What Does Outperform Mean?

In financial news media outperform is commonly used as a rating given by analysts who publicly research and recommend securities. If they change their rating on a particular security to "outperform" from "market perform" or even "underperform," then something has changed in their analyses that makes them believe the security will produce higher returns, for the foreseeable future, than the major market indexes.

Another common usage of this term is as a description of how the returns of one investment compare to another. Between two investment choices, the one with better returns is said to outperform the other. This is most commonly applied to a comparison between one investment and the market in general. Investment professionals almost always compare investment returns with a benchmark index, such as the S&P 500 index, so the term is often used in reference to whether a particular investment has outperformed the S&P 500.



Key Takeaways

  • Outperform is often used as an analyst rating.
  • On a scale of 1 (best) and 5 (worst), outperform is likely to be a 2.
  • Another use of the term is simply as a comparison of performance between two securities: the better of the two outperforms the other.
  • Companies typically outperform their peers when they manage their production and marketing efforts more efficiently.

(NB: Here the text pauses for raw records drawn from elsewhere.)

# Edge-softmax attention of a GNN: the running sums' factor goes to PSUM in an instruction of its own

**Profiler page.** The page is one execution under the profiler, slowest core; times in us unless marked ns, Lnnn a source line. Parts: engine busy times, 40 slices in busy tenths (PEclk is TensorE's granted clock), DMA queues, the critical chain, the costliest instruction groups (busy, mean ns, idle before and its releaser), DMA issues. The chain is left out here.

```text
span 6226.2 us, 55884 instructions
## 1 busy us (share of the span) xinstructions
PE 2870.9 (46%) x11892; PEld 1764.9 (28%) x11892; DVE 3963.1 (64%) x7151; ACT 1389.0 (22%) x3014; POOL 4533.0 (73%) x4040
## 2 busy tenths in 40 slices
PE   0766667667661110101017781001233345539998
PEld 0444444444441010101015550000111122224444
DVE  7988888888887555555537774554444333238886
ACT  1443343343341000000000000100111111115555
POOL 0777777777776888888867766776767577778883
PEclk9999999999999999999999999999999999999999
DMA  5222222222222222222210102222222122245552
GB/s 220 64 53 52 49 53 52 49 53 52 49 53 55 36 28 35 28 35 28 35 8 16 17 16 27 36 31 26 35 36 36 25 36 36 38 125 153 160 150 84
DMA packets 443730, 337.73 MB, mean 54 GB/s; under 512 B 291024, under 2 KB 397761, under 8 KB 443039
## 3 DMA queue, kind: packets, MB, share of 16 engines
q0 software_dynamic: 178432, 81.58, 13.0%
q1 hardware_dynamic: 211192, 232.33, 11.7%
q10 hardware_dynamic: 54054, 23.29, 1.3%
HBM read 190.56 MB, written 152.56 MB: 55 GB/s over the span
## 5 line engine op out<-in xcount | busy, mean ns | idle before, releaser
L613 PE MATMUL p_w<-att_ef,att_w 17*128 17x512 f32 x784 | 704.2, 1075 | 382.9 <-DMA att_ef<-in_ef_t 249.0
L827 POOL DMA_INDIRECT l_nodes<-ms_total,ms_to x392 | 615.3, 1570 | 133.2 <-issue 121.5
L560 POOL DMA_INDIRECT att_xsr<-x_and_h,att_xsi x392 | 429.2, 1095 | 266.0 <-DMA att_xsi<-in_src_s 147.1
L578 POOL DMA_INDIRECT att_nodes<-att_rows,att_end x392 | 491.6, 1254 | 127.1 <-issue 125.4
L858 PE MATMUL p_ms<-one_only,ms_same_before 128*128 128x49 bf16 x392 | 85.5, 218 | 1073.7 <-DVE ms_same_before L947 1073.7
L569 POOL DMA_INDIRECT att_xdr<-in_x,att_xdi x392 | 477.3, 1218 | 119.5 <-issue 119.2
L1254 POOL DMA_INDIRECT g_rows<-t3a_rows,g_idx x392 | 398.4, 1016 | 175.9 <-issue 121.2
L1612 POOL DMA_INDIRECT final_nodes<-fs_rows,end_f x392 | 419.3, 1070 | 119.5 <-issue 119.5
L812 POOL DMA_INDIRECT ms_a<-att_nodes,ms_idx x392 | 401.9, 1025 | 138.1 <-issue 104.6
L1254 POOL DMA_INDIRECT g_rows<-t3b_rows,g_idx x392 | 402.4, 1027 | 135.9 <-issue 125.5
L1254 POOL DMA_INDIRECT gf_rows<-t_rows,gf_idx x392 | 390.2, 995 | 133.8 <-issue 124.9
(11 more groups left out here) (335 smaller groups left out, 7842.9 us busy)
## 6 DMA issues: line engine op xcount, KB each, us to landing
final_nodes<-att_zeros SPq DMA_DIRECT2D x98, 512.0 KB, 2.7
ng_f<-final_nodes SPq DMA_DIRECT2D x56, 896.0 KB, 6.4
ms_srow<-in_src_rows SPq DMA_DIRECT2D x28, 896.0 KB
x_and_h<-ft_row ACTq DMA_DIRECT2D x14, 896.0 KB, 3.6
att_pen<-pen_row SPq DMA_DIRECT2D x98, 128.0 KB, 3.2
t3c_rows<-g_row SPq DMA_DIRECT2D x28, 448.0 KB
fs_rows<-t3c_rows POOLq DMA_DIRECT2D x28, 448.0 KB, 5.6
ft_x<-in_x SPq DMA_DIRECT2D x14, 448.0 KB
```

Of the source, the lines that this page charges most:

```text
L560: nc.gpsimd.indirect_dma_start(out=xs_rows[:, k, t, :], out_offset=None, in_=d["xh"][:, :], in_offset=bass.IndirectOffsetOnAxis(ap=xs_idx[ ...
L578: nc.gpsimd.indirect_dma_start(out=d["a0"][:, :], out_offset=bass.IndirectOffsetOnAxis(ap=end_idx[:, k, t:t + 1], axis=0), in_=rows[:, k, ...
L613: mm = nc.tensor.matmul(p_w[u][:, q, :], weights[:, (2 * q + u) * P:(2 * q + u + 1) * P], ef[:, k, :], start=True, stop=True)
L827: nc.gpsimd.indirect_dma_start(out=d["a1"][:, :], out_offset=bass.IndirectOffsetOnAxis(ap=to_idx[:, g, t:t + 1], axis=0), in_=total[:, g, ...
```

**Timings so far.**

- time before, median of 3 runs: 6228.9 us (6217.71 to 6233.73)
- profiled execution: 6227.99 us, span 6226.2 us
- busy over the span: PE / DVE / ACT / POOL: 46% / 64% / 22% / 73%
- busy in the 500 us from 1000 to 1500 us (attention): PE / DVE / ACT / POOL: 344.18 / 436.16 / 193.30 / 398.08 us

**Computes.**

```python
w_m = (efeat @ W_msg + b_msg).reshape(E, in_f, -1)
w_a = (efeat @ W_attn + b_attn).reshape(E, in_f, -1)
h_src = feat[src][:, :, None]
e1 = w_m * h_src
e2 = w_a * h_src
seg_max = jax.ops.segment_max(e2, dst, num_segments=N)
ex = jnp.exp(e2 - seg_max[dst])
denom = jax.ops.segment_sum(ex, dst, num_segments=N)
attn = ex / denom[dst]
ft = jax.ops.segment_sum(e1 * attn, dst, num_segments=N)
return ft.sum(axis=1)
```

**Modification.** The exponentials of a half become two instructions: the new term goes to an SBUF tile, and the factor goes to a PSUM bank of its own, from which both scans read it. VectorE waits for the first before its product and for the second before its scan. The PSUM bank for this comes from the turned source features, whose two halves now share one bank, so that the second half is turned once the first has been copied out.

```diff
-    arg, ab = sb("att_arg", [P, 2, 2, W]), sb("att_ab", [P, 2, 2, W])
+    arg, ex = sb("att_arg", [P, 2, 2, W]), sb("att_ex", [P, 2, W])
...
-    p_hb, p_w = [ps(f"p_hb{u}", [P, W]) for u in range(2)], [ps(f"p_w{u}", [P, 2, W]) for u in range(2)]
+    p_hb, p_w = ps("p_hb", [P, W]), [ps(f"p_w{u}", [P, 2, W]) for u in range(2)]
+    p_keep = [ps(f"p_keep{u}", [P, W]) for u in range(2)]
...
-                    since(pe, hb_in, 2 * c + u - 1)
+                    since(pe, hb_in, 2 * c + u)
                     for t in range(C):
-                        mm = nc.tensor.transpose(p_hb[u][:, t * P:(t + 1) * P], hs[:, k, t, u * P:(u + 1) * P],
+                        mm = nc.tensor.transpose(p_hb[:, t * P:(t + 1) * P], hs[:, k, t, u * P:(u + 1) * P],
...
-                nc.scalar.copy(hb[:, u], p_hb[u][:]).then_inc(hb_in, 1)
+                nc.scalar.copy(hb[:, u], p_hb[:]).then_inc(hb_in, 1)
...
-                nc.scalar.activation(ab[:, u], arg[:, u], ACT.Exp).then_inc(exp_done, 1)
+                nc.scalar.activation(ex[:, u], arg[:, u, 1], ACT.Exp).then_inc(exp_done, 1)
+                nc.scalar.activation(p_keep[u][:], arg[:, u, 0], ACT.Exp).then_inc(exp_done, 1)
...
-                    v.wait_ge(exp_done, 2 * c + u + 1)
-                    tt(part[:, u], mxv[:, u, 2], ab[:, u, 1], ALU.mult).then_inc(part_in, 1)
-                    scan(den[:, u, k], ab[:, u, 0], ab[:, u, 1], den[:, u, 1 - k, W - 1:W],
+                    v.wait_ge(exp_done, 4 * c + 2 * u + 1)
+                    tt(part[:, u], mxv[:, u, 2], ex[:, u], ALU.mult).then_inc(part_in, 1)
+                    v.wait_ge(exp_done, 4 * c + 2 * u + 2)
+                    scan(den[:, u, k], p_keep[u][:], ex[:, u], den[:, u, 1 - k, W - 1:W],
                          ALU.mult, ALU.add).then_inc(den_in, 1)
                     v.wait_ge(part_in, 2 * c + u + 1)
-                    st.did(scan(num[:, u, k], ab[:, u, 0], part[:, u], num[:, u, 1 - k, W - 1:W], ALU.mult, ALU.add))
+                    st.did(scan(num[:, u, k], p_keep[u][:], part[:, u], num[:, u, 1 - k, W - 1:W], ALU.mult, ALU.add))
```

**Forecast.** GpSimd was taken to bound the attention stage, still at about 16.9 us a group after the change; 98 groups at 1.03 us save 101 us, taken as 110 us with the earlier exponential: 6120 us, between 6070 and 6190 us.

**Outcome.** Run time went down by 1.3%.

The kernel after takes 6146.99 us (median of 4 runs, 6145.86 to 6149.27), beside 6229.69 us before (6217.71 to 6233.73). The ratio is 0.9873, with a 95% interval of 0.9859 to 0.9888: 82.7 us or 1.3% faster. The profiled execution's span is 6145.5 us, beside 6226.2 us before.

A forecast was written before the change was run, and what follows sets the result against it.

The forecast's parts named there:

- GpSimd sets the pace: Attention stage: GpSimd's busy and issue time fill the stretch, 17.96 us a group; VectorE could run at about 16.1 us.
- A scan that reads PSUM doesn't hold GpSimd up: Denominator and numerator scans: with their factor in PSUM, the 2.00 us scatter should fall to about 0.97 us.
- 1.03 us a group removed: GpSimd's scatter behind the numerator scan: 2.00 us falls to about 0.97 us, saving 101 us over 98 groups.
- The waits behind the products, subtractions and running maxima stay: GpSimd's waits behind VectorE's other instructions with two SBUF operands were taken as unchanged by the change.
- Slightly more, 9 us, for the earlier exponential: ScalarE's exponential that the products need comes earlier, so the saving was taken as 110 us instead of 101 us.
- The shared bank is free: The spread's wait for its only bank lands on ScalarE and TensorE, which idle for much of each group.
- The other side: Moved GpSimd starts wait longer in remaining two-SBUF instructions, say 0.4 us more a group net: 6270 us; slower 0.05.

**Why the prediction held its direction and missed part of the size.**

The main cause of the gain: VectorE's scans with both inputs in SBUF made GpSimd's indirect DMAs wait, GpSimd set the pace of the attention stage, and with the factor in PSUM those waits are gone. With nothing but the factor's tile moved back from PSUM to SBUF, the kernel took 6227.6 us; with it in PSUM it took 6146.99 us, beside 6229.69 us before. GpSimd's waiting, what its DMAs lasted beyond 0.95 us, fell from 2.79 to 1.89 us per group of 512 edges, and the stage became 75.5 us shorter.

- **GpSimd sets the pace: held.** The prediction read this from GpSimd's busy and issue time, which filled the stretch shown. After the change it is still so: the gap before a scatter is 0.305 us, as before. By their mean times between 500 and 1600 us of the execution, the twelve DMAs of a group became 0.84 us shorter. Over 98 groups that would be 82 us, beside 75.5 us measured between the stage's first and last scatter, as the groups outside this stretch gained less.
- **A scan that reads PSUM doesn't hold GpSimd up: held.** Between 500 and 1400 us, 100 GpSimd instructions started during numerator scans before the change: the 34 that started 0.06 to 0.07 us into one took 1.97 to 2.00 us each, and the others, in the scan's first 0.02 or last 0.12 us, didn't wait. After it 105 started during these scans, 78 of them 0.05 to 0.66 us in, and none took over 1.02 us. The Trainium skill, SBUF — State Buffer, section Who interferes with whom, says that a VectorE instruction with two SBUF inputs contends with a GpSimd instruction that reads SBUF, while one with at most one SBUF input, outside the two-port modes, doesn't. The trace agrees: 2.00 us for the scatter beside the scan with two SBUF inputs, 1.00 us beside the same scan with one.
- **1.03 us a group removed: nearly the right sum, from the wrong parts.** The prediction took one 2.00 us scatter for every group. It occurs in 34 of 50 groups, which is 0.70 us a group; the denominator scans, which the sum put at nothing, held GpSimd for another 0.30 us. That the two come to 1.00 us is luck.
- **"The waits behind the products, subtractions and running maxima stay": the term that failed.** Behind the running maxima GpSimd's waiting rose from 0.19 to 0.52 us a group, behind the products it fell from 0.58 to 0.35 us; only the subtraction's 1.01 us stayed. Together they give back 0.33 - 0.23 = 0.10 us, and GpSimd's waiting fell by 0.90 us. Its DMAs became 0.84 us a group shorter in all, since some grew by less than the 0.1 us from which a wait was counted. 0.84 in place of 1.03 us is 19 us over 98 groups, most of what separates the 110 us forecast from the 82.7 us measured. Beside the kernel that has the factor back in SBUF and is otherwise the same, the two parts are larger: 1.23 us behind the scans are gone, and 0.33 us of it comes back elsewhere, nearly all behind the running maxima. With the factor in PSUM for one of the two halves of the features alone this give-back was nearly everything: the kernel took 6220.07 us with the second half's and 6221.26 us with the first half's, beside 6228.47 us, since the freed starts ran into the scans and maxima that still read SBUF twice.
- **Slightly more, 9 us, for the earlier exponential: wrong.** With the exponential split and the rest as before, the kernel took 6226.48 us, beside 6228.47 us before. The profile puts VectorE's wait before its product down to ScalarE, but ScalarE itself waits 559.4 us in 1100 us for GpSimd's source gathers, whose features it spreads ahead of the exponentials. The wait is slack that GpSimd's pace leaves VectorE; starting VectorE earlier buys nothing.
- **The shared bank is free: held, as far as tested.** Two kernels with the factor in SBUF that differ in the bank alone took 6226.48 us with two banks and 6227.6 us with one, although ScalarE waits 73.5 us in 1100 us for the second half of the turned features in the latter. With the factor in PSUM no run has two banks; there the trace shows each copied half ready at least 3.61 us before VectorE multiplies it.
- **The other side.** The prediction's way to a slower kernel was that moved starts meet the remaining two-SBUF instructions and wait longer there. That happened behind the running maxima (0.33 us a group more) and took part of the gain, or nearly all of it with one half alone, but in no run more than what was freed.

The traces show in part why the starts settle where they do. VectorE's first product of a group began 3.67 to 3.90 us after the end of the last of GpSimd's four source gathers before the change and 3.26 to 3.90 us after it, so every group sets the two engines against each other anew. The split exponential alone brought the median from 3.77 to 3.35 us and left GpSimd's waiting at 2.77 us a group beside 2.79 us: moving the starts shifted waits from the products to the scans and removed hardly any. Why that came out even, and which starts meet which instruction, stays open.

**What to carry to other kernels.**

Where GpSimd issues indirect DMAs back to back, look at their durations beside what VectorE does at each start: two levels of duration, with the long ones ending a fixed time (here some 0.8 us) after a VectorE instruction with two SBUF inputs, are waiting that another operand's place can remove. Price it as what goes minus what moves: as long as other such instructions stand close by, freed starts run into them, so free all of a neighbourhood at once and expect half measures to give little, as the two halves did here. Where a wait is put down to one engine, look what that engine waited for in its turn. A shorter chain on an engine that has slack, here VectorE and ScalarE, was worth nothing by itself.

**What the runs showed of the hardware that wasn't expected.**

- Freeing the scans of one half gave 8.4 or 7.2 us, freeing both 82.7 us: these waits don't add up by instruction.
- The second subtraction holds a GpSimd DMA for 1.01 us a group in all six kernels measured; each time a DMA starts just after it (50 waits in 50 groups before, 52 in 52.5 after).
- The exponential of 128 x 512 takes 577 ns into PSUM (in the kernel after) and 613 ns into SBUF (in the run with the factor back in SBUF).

What Makes a Company Outperform?

An index is composed of securities from the same industry or of companies that have a similar size in terms of market capitalization. Any factor that helps a company generate proportionally more revenue and more profit than its peers in an industry grouping will see its share price appreciate faster. This outperforming appreciation can happen for a variety of reasons: excellent management decisions, market preferences, network connections, or even luck.

Any decisions made by senior management that help a company grow revenue and earnings faster than its competitors are highlighted as a sign of excellence. These characteristics help the company build a reputation for being more likely to bring a new product to market quickly and capture more market share. Analysts identify these conditions and use them to forecast price appreciation for high-performing companies.

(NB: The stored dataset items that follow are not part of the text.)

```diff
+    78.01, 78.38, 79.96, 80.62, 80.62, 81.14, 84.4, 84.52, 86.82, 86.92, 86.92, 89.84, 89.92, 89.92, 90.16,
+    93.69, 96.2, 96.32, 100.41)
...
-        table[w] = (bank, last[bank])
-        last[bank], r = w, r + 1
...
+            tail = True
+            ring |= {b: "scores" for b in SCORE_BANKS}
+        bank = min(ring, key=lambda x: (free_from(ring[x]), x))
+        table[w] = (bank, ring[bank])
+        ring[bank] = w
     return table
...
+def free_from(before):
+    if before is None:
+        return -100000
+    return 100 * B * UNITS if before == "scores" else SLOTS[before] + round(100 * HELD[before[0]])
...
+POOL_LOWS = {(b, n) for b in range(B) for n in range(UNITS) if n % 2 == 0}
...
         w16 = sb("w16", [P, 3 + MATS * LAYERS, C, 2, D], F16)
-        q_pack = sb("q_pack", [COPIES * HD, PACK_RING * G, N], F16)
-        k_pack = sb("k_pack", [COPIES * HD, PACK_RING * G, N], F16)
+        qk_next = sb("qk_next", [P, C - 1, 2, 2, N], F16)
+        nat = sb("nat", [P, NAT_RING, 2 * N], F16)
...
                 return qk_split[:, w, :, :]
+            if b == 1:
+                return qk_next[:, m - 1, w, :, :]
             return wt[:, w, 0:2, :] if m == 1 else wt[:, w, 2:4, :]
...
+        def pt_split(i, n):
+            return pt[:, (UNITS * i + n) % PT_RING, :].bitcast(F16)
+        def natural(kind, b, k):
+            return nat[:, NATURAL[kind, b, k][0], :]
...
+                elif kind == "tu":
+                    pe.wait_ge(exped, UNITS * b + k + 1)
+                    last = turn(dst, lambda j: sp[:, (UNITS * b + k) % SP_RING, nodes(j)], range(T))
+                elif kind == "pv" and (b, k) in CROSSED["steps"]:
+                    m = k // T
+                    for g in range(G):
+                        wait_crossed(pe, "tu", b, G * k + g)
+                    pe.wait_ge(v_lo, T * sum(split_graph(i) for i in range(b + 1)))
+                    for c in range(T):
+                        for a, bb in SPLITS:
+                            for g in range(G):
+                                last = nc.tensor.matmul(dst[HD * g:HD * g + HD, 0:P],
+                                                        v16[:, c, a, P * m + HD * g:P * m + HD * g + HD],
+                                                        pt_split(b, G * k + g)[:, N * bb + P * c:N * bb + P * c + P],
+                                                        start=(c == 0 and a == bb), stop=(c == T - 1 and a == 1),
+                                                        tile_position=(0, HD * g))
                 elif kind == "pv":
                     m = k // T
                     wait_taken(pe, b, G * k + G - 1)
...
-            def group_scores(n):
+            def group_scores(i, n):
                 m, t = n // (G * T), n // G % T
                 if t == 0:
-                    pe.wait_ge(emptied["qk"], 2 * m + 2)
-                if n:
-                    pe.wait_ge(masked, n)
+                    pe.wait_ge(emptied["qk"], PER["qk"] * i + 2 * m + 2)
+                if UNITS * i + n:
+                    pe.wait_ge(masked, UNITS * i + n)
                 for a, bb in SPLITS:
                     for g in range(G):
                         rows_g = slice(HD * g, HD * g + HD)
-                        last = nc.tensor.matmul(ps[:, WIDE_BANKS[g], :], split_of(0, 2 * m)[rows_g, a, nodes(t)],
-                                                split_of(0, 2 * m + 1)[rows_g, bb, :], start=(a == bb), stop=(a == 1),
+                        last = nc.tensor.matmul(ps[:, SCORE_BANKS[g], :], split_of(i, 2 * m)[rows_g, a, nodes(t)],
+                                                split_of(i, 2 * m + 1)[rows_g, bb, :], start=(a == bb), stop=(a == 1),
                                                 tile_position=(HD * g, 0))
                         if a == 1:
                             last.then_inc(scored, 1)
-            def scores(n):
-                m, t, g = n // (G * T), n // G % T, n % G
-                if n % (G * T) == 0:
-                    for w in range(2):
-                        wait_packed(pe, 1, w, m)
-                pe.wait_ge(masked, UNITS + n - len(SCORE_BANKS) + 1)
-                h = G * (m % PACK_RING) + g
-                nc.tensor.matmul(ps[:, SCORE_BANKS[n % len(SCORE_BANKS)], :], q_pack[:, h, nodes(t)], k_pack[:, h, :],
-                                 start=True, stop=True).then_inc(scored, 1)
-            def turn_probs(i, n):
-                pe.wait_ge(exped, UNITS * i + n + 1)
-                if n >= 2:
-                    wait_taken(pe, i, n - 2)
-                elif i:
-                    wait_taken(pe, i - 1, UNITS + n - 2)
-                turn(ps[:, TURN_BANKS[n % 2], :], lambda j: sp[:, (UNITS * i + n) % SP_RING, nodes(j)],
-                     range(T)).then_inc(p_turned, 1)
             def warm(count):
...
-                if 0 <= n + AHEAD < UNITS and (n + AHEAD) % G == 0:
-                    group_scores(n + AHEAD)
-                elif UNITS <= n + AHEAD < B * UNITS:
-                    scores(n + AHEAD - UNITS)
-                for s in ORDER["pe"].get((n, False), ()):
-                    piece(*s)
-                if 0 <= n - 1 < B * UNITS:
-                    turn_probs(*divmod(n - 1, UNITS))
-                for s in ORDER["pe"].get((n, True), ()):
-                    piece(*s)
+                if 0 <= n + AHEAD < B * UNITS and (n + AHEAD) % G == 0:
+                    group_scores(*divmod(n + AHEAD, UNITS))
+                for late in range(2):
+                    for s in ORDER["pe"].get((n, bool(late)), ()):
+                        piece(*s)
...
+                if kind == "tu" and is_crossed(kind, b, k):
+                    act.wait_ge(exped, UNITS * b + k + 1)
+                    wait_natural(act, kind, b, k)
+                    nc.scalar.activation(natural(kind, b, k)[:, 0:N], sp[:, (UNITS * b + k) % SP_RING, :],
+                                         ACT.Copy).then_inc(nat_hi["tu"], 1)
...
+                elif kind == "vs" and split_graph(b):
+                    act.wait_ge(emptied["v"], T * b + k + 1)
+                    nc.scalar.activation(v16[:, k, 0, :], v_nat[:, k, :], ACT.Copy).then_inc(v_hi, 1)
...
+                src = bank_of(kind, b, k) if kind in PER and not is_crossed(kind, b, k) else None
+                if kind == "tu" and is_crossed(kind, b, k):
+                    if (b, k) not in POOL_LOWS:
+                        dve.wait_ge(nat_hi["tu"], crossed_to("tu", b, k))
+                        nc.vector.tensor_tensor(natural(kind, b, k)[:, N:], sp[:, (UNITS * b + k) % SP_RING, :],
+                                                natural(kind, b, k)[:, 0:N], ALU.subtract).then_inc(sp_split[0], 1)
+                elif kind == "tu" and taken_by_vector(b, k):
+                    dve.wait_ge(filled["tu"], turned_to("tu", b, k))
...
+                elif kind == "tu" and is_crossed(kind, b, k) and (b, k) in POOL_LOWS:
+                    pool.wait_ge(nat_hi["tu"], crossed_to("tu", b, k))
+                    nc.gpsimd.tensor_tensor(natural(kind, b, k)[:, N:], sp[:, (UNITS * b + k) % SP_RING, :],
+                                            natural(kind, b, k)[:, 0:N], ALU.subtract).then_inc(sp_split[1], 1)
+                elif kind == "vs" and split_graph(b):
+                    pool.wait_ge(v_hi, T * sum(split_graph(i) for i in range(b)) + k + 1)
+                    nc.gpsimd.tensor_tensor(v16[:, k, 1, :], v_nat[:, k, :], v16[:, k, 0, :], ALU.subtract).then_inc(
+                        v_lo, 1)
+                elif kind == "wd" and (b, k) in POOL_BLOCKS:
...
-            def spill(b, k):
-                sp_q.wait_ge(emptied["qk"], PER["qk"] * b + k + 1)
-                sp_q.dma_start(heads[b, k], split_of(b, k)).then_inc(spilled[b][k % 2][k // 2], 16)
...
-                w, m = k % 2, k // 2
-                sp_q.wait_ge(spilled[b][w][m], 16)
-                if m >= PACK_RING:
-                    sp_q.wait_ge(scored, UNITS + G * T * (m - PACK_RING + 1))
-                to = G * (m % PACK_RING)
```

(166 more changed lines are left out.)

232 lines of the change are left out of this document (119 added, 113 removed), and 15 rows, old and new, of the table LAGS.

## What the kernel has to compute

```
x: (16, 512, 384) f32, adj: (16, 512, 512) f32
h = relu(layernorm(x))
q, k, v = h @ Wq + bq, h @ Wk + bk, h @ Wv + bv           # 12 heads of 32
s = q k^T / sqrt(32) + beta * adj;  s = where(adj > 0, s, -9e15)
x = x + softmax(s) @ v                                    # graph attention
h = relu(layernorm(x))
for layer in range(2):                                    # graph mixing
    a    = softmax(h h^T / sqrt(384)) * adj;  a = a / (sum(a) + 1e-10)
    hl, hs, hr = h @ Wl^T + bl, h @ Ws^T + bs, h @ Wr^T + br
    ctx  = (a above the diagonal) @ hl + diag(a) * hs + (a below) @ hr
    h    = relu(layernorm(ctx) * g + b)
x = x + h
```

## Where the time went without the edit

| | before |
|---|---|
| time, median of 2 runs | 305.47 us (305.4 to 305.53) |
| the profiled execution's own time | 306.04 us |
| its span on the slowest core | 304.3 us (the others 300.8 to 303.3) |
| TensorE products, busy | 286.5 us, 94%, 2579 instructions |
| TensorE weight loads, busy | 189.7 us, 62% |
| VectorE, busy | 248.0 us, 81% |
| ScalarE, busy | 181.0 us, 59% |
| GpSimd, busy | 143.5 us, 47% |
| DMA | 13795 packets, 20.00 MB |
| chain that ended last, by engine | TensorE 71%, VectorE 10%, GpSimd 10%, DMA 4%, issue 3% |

For example, if an investment fund uses the Standard & Poor's 500 Index as a benchmark, and if the portfolio manager of that fund analyzes stocks with a market capitalization similar to securities in the index and forecasts that 15 particular stocks will generate a higher rate of earnings per share (EPS) than the average for the index. Based on this analysis, the mutual fund increases its holdings in the 15 stocks that are expected to outperform the index.

Examples of Analyst Ratings

A rating is an analyst’s opinion on the rate of return for a particular company’s stock, which includes the stock’s price appreciation and dividends paid to shareholders. The investment industry does not have a standard method that is used by all analysts to rate stocks. A higher rating means that the stock’s price will outperform similar companies over a specified period.

The most common use of outperform is for a rating that is above a neutral or a hold rating and below a strong buy rating. Outperform means that the company will produce a better rate of return than similar companies, but the stock may not be the best performer in the index. An analyst’s performance is evaluated based on how stocks actually perform after a rating is assigned.

How Portfolio Managers Are Ranked

If a portfolio manager consistently picks stocks that outperform the benchmark, the investment fund they work for will produce a higher rate of return and those in the financial media will take notice. Money managers are ranked based on the portfolio rate of return and how those returns compare to the benchmark.

Financial sites such as Morningstar group funds by benchmark and rank every fund in order according to its performance relative to the index. Financial sites also compare the return generated by a fund to the volatility of the portfolio over time.